Spence se alegró de que su papel hubiera terminado. Aprendía las noticias en la reunión de jefes de barracones para divulgarlas después. Pero esto le hacía sentir un sudor helado y su estómago vacío. Cualquier delator podía señalarle con su dedo y decir al enemigo que era uno de los que pasaban las noticias y él no era lo bastante fuerte para volverse mudo. Luego, era de temer que un japonés le haría decir los nombres de los otros, y entonces, entonces...

—Eso es todo, muchachos.

Spence se fue a su litera, presa de náuseas. Se quitó los pantalones cortos y salió del barracón con una toalla debajo del brazo.

El sol abrasaba. La lluvia aún tardaría en caer unas dos horas. Cruzó la carretera asfaltada y guardó turno para una ducha. Esto era ya una norma de conducta después de las noticias, pues el sudor de su cuerpo desprendía un fuerte olor.

—¿Conforme, amigo? —preguntó Tinker.

Rey miró sus uñas bien acabadas. Su terso rostro acusaba el efecto de las toallas frías y calientes, y la suavidad de la loción.

—Del todo —dijo mientras pagaba—. Gracias, Tink.

Se levantó de la silla, se colocó el gorro e hizo una inclinación a Tinker y a un coronel, que esperaba pacientemente un corte de pelo.

Ambos hombres le siguieron con la mirada.

Rey anduvo ligero por el sendero, pasó por delante de los apiñados barracones y se encaminó al suyo. Se sentía agradablemente hambriento.

El barracón norteamericano, separado de los demás, estaba lo suficiente cerca de los muros para gozar la sombra de la tarde. También se hallaba cerca de la carretera circundante por donde fluía toda la vida del campo, y de la alambrada. Su situación era inmejorable. El capitan Brough, el oficial norteamericano de mayor graduación, había insistido en que sus hombres se alojaran solos en un barracón. La mayoría de los oficiales norteamericanos hubieran preferido vivir con ellos, pues les resultaba difícil hacerlo entre extranjeros. Pero no estaba permitido. Los japoneses habían ordenado que los oficiales estuvieran separados de los soldados. Los prisioneros de otras nacionalidades lo soportaban con difícil resignación; los australianos menos que los ingleses.

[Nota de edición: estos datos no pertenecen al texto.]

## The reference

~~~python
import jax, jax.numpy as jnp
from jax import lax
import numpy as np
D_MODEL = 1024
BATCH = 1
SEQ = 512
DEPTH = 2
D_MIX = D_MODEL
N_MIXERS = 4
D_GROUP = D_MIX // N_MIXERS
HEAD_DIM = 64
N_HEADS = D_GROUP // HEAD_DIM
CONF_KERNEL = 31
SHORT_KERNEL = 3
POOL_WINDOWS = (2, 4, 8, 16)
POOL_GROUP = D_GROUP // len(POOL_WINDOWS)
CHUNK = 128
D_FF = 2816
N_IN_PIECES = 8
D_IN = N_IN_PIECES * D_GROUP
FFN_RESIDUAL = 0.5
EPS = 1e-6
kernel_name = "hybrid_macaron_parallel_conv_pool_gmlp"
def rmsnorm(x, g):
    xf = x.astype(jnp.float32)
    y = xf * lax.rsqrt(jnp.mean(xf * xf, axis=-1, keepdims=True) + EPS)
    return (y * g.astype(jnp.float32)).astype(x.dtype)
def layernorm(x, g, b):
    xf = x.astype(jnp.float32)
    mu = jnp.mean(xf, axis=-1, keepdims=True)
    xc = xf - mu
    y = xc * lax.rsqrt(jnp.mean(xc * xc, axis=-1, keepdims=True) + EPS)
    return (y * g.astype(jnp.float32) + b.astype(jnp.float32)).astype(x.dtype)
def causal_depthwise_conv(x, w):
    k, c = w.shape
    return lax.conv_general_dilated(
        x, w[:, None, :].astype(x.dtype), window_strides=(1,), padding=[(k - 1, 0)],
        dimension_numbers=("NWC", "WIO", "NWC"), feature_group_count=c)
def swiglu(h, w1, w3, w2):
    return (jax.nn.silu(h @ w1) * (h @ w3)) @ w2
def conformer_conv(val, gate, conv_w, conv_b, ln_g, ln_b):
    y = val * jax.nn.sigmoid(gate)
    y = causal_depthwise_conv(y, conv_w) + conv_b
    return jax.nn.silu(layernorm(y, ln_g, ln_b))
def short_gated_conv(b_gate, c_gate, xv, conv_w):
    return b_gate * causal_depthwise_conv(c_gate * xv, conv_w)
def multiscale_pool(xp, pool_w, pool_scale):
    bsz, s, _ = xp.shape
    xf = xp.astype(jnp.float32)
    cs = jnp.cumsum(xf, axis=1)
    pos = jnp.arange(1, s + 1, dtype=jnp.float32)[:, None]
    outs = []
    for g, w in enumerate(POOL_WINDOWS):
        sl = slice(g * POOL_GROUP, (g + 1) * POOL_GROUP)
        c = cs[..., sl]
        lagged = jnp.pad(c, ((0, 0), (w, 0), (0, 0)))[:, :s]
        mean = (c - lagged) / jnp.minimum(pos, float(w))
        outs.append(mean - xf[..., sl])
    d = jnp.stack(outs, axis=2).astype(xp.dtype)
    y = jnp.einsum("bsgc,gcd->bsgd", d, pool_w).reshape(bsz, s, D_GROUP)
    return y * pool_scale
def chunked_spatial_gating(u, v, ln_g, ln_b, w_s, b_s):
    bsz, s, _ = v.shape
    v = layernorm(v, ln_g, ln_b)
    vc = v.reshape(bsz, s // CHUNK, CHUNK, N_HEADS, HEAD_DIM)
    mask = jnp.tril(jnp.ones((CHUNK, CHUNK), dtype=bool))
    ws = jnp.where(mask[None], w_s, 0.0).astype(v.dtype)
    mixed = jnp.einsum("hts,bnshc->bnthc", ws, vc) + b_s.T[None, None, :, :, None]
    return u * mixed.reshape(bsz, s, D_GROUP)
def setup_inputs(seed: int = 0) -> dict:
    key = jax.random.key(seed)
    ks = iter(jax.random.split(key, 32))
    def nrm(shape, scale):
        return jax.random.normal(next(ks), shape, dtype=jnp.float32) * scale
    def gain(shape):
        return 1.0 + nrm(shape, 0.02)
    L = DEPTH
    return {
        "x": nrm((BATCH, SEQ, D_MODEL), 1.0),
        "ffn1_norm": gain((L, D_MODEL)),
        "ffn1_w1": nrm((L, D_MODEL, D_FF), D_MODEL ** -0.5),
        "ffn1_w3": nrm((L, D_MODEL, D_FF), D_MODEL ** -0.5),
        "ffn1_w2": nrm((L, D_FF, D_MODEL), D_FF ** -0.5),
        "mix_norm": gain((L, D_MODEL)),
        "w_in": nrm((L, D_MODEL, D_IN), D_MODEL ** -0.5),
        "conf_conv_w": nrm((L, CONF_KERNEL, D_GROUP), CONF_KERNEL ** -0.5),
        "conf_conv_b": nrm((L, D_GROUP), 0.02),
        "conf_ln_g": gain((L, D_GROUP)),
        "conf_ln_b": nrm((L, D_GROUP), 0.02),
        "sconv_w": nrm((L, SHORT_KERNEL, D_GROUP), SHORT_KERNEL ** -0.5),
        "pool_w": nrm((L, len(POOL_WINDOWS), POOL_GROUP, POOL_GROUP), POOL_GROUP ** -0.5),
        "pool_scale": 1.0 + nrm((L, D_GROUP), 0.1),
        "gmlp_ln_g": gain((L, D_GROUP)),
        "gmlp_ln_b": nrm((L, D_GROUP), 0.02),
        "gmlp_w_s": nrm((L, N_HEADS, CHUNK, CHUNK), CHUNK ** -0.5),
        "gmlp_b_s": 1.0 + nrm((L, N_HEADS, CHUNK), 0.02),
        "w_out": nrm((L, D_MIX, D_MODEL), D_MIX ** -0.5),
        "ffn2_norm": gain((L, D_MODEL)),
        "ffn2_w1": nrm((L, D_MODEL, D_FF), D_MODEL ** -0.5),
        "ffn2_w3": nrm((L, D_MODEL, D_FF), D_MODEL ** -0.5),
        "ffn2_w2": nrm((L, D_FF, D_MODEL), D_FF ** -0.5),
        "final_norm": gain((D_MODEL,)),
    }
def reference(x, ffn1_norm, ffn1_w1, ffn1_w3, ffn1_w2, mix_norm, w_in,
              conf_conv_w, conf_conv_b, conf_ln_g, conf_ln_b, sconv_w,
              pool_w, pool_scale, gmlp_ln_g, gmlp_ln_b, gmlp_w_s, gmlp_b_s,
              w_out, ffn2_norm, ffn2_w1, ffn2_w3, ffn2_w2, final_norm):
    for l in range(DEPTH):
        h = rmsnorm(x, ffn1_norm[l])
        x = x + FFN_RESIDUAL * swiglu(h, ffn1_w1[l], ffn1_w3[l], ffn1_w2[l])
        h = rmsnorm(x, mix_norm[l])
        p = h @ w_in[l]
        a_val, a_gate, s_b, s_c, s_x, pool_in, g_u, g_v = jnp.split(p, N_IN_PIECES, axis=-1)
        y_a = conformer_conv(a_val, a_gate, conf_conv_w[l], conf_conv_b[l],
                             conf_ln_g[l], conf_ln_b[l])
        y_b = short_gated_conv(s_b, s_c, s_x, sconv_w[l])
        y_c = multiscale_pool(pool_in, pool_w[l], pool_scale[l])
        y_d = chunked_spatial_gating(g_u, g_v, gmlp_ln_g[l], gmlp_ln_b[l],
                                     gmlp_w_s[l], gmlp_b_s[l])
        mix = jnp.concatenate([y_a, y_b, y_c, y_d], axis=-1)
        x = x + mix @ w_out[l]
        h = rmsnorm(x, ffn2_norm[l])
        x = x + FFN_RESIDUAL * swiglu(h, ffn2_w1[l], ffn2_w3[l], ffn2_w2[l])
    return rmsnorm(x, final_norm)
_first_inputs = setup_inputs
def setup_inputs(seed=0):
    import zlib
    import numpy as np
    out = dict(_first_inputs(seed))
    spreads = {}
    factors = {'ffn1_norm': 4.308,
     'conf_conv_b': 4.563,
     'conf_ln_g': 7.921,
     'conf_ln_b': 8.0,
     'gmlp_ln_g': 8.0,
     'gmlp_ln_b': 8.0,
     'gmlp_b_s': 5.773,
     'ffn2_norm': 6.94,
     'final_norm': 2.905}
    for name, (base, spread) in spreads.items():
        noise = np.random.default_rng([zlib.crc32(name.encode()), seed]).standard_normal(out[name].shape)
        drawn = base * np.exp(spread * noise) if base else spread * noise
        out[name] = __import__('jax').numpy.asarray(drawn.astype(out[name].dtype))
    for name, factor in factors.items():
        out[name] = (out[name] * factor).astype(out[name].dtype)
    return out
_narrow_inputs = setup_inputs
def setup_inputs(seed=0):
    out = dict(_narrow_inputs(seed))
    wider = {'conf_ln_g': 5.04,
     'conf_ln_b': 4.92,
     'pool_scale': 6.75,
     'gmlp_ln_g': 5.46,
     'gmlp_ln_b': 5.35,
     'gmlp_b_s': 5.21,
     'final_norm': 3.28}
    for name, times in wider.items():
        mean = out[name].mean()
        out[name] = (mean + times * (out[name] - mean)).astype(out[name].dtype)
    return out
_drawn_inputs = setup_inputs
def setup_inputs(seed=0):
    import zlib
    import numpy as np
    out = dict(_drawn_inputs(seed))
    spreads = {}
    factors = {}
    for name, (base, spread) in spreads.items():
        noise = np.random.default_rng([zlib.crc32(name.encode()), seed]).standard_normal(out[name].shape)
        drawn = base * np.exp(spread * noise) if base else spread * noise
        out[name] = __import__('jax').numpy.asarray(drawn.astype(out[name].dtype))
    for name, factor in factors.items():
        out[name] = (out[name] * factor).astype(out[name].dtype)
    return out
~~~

Rey pensaba en el diamante. No sería fácil realizar el negocio, y era un negocio que estaba dispuesto a concluir. De repente, vio al otro lado del sendero a un joven sentado sobre sus piernas que hablaba con soltura en malayo a un nativo. La piel del hombre aparecía fuertemente pigmentada y debajo de ella resaltaban sus músculos. Sus hombros eran amplios y sus caderas finas. Llevaba un
sarong
que parecía ajustarle bien. Su rostro era desigual, si bien delgado como el de la mayoría de los habitantes de Changi. Había gracia en sus movimientos y cierto destello en su persona.

El malayo escuchaba atentamente las palabras del otro, al reír mostró los dientes dañados por la
areca.
Cuando replicó a su interlocutor lo hizo acompañándose con movimientos de mano. Éste se rió y le interrumpió con un torrente de palabras, ajeno a la atenta mirada de Rey.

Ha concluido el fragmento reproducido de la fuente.